In preclinical studies, the RANK-RANKL pathway has been functionally linked to the growth and dissemination of breast tumors in vivo [5, 12, 14, 15]. Common signaling pathways activated through RANK include nuclear factor κB (NFκB), Src, and MAPKs, which are critical regulators of cell fate, survival, local inflammation, and cellular invasion [11, 29]. Thus, there has been much interest in targeting of this pathway as a potential therapeutic approach for invasive breast cancer. Indeed, recombinant Fc-tagged RANK or osteoprotegerin proteins, designed to inhibit the activation of RANKL, have been produced and can block osteoclastogenesis [30] and metastasis in preclinical models [31, 32]. A study by Yoldi et al. found that tumor-specific RANK expression, in an orthotopic model of breast adenocarcinoma, promotes survival of tumor cells [33]. This may indicate that RANKL in the tumor microenvironment, such as in tumor-infiltrating leukocytes, contributes to tumor survival. In addition, they found that systemic delivery of a RANK/RANKL antagonist (RANK-Fc) can induce tumor cell differentiation by reducing the population of cancer stem-like cells (CSCs), suggesting that inhibition of RANKL can reduce breast adenocarcinoma tumor invasion and metastasis [33].

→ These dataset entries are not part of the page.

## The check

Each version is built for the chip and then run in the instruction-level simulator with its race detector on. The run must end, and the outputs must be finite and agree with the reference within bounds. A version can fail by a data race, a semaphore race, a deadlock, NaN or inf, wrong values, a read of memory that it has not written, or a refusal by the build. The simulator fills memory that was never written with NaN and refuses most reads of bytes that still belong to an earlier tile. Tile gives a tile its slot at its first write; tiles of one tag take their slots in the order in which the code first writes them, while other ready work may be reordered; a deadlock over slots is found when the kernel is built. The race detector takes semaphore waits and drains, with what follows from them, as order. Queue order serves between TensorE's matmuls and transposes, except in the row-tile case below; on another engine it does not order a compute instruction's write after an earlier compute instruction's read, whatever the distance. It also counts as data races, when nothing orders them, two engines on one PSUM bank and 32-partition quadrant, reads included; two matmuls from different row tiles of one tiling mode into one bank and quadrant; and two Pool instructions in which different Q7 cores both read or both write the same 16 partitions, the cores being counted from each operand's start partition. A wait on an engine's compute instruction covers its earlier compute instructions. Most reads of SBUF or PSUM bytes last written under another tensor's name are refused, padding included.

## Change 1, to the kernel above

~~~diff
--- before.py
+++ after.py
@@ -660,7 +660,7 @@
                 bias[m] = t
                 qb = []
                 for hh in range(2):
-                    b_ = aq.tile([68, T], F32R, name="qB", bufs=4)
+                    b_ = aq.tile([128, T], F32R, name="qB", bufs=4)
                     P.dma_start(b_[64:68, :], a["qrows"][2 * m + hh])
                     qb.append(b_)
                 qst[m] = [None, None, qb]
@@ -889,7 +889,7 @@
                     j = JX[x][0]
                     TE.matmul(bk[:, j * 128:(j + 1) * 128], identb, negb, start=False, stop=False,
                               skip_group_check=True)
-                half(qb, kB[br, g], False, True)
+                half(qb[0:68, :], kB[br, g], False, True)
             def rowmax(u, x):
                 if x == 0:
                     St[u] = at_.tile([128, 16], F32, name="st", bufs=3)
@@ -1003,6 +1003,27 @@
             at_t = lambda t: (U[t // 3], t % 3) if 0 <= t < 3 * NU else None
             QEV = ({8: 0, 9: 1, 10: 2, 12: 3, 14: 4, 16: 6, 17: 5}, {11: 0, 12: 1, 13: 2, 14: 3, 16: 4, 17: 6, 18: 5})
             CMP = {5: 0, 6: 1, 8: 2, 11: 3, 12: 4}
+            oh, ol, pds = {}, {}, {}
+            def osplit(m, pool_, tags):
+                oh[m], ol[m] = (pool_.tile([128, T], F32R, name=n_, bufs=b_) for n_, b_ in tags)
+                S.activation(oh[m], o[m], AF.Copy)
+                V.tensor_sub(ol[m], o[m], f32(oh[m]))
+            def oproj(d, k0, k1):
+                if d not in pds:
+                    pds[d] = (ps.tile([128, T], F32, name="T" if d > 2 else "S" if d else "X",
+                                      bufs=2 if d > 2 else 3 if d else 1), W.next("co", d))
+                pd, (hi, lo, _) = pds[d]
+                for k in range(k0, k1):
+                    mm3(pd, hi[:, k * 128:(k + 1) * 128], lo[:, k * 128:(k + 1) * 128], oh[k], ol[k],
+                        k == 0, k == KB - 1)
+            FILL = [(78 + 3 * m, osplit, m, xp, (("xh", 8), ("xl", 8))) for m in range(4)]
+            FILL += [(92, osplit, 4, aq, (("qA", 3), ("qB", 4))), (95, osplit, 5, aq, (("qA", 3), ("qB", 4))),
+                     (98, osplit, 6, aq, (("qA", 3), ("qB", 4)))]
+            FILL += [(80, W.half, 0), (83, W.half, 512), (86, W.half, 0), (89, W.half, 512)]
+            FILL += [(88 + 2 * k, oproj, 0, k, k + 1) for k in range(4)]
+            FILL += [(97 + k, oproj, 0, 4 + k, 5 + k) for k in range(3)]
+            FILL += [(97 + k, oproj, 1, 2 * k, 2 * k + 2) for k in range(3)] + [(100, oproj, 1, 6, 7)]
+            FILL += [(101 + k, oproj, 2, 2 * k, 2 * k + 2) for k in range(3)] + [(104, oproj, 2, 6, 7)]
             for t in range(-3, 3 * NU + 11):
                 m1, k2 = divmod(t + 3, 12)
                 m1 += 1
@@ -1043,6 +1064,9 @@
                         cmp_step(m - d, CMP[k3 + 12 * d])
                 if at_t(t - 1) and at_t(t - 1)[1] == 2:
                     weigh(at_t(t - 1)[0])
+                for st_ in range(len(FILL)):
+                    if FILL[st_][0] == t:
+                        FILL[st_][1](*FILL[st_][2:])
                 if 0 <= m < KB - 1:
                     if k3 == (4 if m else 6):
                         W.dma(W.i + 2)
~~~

Our analysis is limited due to the retrospective nature of the study and through potential confounding variables, such as menopausal status and nuclear grade. Of future interest would be to assess a larger cohort of TNBC patients to validate our findings and investigate the association of RANK and RANKL expression with bone metastases and the distribution of RANK and RANKL among the six proposed subtypes of TNBC [27]. It is thought that the more aggressive or stem-like nature of TNBC is derived from the immunomodulatory (IM), mesenchymal-like (M), and mesenchymal stem-like (MSL) expression profiles, which include up-regulation of cytokine pathways that are regulated by RANK and/or RANKL activity [27]. For instance, one particular study demonstrated that RANK-RANKL signaling can induce interleukin-6 production in breast cancer cells, which could in turn elevate RANK expression, creating a positive feedback loop [28].

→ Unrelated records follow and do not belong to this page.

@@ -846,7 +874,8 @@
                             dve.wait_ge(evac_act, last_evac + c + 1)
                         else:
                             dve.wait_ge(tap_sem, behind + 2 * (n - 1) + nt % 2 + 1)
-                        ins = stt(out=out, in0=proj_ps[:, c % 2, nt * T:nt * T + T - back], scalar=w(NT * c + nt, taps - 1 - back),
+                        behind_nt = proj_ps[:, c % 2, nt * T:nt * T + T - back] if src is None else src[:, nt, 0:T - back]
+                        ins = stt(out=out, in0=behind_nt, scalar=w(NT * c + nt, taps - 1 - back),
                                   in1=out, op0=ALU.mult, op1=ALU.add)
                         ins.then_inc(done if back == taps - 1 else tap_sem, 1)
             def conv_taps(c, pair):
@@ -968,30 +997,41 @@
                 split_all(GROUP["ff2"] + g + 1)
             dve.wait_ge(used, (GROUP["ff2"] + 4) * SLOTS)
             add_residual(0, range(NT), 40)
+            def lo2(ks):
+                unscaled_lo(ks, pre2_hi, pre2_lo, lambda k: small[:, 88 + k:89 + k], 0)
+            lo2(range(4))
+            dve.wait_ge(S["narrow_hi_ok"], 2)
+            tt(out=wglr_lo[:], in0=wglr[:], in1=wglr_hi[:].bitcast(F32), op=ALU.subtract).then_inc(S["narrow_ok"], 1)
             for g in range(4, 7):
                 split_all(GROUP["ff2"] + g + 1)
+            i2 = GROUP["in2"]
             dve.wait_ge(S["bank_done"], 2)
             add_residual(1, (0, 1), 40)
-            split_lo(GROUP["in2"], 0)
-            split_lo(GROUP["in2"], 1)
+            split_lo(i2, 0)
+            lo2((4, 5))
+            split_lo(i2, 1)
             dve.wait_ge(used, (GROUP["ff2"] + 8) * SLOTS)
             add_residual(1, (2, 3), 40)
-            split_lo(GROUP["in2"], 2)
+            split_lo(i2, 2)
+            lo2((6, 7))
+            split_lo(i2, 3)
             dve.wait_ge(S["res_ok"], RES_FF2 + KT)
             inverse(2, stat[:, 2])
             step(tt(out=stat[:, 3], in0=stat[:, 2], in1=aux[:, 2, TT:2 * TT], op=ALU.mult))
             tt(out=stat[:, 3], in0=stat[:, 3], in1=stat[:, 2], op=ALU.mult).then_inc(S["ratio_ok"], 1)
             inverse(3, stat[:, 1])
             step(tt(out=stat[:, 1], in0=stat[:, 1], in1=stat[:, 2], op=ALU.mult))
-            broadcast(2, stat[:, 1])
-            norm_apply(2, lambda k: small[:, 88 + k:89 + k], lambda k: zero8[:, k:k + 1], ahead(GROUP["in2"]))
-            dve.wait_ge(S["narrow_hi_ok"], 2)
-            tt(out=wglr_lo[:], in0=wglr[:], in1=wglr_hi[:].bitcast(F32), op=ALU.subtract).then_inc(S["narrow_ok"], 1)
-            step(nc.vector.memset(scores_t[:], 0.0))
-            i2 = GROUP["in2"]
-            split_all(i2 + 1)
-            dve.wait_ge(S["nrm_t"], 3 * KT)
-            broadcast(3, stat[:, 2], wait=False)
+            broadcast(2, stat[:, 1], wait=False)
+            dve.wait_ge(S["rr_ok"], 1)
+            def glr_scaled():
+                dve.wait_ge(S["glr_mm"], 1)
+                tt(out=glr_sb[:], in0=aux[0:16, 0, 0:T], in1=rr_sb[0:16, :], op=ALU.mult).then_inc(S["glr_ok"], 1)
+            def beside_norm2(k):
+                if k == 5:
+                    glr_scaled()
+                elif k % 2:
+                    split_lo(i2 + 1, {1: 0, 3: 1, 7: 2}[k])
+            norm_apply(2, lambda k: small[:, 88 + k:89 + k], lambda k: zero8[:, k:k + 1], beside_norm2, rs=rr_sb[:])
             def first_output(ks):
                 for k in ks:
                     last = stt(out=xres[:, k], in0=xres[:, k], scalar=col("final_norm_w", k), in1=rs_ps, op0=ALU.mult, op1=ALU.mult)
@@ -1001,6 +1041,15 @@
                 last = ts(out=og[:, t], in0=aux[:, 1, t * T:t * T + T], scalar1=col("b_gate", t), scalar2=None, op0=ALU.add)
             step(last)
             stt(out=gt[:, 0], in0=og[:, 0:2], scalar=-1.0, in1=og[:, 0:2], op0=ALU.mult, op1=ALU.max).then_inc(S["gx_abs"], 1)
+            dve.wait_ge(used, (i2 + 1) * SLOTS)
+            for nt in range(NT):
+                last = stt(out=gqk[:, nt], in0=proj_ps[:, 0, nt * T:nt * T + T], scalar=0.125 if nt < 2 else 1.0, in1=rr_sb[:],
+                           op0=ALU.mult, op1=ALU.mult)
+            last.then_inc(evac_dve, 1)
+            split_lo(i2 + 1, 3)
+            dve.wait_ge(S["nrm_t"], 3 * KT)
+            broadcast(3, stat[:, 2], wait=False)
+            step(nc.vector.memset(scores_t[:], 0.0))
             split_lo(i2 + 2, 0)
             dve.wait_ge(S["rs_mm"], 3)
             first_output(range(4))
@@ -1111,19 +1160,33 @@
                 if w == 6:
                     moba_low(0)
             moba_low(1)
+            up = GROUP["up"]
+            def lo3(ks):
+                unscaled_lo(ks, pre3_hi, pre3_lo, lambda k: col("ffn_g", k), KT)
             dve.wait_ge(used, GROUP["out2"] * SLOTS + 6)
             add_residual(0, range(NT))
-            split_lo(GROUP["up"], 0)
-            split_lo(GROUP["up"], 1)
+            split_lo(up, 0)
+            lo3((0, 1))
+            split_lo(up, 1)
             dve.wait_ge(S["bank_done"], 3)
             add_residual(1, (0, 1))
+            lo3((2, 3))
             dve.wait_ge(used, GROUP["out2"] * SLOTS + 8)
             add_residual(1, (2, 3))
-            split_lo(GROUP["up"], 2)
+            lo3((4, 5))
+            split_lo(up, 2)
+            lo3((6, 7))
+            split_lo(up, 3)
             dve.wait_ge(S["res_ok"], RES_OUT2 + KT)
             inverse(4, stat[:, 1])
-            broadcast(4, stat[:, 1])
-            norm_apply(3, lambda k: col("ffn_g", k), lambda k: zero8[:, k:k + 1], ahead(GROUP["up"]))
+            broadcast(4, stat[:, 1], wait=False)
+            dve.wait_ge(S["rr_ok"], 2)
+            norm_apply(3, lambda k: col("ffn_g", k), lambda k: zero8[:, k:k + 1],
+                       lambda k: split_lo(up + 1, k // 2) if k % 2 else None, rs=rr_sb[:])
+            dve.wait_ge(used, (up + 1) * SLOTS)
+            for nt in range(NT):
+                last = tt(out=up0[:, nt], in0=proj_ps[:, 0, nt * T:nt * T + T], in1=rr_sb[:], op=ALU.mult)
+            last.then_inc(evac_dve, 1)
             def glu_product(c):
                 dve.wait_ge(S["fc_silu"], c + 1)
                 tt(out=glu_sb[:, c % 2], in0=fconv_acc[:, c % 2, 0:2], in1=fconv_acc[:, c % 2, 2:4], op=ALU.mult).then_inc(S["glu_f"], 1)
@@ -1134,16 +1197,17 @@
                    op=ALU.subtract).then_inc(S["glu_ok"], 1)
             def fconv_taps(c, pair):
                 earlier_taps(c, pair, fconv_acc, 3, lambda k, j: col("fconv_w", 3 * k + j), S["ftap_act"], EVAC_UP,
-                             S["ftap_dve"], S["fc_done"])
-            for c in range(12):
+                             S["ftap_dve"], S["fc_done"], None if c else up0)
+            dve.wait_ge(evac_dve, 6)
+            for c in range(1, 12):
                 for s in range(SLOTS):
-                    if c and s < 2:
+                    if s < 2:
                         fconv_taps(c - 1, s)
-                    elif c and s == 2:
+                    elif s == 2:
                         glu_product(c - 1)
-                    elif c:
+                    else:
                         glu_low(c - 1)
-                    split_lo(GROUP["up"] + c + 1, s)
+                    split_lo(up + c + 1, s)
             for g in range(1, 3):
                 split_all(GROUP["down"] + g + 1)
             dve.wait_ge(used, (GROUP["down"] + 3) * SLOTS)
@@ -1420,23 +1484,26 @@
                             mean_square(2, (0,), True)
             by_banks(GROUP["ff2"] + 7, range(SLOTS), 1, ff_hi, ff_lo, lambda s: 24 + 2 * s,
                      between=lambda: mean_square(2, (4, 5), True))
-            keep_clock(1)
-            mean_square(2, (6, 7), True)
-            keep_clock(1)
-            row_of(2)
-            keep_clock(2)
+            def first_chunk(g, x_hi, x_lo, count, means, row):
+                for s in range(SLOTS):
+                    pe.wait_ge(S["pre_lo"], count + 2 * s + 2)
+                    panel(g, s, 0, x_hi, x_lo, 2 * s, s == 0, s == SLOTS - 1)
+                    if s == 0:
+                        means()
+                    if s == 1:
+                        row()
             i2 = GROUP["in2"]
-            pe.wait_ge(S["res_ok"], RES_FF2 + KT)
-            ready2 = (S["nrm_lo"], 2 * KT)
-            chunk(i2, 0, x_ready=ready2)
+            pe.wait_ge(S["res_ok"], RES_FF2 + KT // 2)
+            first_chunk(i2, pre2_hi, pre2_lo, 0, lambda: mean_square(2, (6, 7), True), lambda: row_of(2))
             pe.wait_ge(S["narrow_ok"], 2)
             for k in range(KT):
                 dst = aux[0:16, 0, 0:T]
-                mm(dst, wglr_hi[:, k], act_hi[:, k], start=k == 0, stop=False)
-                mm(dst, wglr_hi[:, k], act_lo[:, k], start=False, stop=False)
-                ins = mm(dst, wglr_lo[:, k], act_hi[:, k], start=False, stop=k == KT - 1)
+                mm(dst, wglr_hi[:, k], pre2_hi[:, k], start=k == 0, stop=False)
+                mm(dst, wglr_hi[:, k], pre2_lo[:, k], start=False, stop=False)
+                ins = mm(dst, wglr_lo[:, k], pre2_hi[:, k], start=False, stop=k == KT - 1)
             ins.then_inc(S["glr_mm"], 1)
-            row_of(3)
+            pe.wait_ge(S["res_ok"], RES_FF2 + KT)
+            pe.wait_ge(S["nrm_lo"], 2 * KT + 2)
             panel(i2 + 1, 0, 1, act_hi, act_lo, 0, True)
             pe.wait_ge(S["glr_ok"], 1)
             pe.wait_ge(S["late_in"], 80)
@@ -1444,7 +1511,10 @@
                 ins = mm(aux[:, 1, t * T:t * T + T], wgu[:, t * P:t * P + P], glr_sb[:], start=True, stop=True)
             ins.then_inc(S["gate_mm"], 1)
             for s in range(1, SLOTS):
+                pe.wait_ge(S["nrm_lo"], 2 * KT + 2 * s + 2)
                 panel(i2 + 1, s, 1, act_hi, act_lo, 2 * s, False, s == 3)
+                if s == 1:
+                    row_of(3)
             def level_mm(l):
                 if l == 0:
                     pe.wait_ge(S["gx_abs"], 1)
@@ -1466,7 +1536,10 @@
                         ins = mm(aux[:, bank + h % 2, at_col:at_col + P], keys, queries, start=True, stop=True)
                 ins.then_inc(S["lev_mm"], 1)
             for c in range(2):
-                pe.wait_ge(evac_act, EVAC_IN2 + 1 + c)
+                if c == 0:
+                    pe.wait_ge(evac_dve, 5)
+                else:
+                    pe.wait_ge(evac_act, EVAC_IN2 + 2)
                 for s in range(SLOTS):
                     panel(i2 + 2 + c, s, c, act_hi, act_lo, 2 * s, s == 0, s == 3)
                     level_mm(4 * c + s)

Our study highlights the heterogeneity of RANK and RANKL expression in primary tumors from TNBC patients. Of importance, those tumors that were ‘double-positive’ occurred in a specific fraction (~20%) of TNBC patients that had poor RFS and OS. This is an extremely important clinical finding as it has major implications for the translation of RANK/RANKL as a marker and potential therapeutic target in TNBC. With the development of a Food and Drug Administration-approved, fully humanized monoclonal antibody which specifically targets RANKL (denosumab), there is increased clinical interest in characterizing the RANK-RANKL pathway in breast cancer. Future translational drug studies should consider stratifying patients based on RANK and RANKL expression as a marker for patients that may have enhanced clinical benefit.

Conclusion

This is the first study to link dual expression of RANK and RANKL with poor clinical outcomes in TNBC. The findings from this retrospective study underscore the importance of performing a more comprehensive investigation to assess serum levels of RANK, RANKL, osteoprotegerin, and activated downstream signaling molecules in patients with TNBC and their prognosis. Denosumab (Xgeva, Amgen), a humanized monoclonal antibody that inhibits RANKL, has Food and Drug Administration approval for the treatment of osteoporosis and the prevention of skeletal-related events in patients with solid tumors with bone metastases. Multiple clinical trials have been initiated to assess its anti-resorptive effects to control or prevent bone metastatic disease (NCT02366130, NCT02051218, and NCT01920568). We are conducting a phase II, prospective clinical study involving the detection of RANK and RANKL expression along with other invasive markers in circulating tumor cells from patients with advanced breast cancer treated with denosumab (NCT01952054). The clinical impact of denosumab in the prospective clinical study may offer novel insights into how we can reduce mortality associated with TNBC.